La COVID-19 a des répercussions considérables sur différentes sphères de nos sociétés. L’irruption rapide de la pandémie a contraint différents états à mettre en place des mesures restrictives sans précédent pour limiter la propagation du virus. Ces différentes mesures ont des impacts importants sur les individus et les entreprises. 

En effet, la pandémie bouleverse le monde du travail et contraint les acteurs à faire preuve de flexibilité et de contingence. Les organisations se retrouvent ainsi dans l’obligation d’adapter leurs structures aux contraintes de ce nouvel environnement tumultueux afin de survivre.  Un nouveau monde du travail est en train de se profiler avec la possibilité de réinventer l’utilisation de la technologie dans l’organisation du travail et dans l’offre de produits et services. Les organisations ont dû innover en termes de pratiques organisationnelles afin de s’adapter à cette nouvelle normalité. 
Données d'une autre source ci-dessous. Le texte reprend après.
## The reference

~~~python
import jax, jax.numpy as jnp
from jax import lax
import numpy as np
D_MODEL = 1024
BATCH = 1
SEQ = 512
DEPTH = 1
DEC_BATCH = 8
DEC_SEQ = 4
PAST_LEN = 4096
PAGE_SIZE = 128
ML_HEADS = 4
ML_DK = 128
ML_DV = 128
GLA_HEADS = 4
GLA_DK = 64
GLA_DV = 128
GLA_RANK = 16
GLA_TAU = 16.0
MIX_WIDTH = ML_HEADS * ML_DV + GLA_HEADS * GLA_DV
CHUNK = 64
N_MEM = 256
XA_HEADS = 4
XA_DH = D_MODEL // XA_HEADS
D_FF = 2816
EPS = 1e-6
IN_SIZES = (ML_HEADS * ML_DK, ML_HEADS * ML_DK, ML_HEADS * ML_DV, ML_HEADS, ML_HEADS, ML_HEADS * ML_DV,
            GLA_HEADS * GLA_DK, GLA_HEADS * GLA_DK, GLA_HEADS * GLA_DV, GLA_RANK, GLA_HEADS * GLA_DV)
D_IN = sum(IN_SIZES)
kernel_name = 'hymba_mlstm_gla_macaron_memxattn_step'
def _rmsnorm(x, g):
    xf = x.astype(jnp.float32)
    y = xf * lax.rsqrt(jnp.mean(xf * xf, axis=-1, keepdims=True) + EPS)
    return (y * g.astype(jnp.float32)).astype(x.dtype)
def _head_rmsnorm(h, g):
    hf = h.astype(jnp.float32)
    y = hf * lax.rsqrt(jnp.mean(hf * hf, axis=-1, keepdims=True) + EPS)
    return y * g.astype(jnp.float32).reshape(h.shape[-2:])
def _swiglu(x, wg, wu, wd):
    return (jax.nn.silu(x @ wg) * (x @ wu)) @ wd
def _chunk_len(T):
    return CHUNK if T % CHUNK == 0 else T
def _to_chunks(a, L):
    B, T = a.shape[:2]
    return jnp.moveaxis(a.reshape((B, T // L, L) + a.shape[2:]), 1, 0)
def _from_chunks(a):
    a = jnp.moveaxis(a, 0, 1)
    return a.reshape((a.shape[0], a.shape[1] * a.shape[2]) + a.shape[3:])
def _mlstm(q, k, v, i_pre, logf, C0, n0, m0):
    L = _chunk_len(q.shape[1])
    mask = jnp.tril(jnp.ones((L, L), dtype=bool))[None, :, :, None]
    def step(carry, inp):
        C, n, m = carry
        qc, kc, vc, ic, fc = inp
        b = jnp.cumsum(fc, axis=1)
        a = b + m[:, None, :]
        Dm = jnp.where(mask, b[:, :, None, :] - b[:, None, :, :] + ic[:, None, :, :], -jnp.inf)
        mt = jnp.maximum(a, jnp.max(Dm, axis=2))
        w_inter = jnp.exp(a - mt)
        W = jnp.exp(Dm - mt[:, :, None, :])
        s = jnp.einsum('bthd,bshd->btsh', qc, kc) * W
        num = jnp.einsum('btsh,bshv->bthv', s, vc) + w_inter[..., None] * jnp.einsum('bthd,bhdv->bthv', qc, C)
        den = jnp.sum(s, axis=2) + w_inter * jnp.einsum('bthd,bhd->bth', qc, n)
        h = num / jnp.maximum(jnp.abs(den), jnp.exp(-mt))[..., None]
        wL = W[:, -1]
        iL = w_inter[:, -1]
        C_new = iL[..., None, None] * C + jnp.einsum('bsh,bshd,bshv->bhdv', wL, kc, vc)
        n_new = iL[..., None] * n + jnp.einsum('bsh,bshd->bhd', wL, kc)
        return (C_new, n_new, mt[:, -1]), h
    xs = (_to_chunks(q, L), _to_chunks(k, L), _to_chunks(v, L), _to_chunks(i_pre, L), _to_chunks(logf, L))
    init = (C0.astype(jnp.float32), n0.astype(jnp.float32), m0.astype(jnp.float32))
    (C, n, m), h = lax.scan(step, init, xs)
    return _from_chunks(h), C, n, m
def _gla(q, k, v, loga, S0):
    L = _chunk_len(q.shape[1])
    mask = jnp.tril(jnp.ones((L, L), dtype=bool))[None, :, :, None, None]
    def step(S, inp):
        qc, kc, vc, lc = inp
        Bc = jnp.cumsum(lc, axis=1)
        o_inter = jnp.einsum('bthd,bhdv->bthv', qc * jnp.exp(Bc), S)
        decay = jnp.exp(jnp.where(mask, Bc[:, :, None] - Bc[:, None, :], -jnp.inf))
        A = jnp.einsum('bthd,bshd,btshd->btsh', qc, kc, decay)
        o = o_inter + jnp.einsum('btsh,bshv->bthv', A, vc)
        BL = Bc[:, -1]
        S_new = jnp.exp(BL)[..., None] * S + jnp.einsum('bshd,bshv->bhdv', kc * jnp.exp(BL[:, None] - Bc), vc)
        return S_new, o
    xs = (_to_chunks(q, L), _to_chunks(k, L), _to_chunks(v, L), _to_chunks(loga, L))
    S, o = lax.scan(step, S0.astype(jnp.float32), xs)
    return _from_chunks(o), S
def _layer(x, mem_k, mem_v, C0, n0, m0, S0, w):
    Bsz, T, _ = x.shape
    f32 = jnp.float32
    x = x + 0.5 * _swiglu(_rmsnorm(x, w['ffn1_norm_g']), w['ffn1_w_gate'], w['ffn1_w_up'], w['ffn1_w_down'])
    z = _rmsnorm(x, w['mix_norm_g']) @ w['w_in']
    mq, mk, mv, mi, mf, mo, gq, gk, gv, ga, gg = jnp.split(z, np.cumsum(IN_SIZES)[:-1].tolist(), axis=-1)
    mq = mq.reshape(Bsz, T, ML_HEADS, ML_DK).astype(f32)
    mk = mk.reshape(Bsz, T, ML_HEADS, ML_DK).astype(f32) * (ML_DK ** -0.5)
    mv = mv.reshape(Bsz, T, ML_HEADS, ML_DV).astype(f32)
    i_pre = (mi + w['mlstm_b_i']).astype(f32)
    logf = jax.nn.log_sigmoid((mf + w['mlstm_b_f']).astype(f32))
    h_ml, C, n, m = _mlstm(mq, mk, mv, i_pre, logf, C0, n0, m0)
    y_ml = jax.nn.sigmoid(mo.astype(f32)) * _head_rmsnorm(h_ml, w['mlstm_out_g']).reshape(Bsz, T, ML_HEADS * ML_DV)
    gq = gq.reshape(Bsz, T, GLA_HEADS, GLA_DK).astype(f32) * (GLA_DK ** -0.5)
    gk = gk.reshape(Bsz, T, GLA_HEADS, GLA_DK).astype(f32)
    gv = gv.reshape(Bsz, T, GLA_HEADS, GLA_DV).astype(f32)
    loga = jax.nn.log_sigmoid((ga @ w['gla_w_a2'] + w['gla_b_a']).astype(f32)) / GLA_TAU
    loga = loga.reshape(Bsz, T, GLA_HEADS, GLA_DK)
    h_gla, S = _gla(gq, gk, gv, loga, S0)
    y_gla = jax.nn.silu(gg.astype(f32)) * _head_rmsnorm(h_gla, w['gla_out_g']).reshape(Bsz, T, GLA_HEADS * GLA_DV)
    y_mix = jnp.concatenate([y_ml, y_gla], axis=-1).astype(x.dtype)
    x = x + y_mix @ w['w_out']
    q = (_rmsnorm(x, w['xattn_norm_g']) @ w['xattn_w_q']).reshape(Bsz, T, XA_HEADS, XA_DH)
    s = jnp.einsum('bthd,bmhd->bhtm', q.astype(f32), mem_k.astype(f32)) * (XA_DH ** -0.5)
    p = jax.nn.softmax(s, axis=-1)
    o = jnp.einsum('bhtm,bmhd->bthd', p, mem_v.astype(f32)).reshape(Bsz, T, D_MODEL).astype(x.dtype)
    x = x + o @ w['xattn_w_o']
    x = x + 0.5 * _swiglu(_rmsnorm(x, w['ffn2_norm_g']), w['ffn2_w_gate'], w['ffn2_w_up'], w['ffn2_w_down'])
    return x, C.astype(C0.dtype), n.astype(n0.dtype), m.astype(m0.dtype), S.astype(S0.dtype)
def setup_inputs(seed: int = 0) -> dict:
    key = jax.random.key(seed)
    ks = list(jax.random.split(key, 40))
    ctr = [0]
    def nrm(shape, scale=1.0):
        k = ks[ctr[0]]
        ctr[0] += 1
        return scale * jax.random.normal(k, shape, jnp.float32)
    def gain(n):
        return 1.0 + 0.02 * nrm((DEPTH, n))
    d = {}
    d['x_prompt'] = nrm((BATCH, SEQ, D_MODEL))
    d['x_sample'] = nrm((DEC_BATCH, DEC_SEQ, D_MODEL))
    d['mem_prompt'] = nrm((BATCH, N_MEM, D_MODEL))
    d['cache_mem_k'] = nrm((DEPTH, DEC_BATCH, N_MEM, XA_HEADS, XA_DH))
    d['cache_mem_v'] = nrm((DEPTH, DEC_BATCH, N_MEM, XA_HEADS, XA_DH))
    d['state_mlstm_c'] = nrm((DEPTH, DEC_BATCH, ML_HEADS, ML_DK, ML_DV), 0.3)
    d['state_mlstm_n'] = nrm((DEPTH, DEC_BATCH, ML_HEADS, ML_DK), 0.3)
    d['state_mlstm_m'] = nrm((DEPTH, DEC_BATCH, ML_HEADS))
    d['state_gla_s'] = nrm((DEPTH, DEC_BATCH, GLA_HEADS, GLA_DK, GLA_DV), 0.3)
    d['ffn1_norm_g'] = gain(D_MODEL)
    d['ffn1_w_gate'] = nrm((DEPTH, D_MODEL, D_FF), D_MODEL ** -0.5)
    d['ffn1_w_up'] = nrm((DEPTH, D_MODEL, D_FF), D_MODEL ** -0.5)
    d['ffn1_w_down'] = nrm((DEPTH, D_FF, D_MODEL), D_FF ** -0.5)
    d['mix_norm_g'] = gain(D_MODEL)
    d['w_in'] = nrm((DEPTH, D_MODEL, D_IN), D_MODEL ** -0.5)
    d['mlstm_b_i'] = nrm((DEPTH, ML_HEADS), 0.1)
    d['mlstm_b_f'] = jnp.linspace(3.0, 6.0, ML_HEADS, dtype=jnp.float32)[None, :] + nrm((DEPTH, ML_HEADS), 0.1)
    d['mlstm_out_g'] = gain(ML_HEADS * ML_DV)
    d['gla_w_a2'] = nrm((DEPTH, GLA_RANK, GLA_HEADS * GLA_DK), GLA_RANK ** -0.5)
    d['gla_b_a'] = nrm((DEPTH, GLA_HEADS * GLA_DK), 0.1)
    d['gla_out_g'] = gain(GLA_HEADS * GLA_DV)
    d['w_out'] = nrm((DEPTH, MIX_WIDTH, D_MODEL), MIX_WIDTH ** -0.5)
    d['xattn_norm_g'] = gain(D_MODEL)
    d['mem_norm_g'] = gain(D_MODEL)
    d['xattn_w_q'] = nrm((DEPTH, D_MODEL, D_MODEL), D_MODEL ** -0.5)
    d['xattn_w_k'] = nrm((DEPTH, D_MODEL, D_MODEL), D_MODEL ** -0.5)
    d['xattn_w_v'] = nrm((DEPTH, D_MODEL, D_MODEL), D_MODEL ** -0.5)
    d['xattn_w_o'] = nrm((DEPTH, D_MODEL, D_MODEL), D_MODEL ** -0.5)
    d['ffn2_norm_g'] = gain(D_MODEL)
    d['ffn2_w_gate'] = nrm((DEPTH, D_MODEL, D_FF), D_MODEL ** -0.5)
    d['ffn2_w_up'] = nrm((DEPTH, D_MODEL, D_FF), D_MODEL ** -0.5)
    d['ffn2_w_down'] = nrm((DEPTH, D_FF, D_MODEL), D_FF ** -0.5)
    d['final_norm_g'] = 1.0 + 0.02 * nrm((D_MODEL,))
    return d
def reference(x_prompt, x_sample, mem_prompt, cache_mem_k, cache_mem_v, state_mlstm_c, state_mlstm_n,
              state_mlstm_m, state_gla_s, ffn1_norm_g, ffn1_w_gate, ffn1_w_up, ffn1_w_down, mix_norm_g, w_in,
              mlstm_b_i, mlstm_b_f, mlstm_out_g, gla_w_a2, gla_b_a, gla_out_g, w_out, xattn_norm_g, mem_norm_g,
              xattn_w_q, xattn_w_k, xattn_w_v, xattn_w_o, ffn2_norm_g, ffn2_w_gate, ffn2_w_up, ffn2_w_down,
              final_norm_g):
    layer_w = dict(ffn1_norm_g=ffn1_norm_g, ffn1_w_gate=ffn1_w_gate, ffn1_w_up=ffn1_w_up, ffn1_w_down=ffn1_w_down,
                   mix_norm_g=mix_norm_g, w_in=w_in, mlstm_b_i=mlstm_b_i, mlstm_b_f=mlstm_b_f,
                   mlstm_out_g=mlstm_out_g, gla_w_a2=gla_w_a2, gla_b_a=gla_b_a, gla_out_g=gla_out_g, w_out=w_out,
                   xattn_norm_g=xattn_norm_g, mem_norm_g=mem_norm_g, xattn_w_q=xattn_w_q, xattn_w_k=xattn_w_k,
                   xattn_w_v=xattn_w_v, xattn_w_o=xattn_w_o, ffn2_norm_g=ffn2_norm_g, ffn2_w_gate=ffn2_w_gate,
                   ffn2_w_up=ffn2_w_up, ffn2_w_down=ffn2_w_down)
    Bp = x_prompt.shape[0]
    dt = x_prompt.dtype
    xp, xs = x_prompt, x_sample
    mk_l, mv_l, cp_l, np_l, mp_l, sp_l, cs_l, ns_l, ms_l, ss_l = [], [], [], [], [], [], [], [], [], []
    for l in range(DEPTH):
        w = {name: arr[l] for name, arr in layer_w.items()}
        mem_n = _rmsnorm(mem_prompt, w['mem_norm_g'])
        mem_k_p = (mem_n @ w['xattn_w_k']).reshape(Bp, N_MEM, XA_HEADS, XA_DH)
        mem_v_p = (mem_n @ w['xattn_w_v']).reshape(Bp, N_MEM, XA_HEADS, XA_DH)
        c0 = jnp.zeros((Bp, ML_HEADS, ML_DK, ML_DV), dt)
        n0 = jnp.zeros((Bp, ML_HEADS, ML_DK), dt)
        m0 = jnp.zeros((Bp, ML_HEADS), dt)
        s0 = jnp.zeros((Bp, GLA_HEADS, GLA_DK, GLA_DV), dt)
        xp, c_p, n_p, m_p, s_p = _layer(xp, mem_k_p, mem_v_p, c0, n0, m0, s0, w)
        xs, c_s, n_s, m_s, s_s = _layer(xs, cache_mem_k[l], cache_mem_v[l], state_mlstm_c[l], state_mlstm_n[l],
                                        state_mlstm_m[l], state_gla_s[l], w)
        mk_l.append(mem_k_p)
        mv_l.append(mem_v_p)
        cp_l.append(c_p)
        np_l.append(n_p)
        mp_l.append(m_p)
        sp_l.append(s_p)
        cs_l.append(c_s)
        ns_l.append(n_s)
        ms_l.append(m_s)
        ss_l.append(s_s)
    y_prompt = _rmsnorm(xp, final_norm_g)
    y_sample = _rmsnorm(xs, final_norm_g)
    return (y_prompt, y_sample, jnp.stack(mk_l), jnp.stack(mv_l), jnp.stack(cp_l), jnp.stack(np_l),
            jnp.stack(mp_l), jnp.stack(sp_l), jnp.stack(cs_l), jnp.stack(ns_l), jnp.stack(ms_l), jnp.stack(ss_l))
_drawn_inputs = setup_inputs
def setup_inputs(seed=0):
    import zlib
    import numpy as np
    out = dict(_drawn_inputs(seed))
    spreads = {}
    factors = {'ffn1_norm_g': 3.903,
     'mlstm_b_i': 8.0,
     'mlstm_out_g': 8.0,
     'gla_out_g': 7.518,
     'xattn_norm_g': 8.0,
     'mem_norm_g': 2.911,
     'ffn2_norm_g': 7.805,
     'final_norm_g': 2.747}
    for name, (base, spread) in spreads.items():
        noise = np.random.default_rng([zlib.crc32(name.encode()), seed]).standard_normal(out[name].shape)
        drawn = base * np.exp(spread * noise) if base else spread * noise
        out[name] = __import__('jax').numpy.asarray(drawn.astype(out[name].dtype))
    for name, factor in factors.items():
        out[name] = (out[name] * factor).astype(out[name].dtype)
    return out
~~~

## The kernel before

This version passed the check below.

Vers une nouvelle organisation du travail

Le télétravail s’est imposé comme la pratique organisationnelle phare de cette période de crise. Les milieux de travail ont dû trouver les moyens de se conformer à des réglementations et des exigences gouvernementales strictes, tout en maintenant certaines activités pour survivre. Pour limiter la propagation du virus, un grand nombre de travailleurs ont dû se résoudre à fournir leur prestation de travail à distance de manière volontaire ou contraint par les employeurs. Selon l’Institut de la statistique du Québec, au Québec, plus d’un tiers (37%) des entreprises étaient en mesure d’offrir du travail à domicile à leurs employés. 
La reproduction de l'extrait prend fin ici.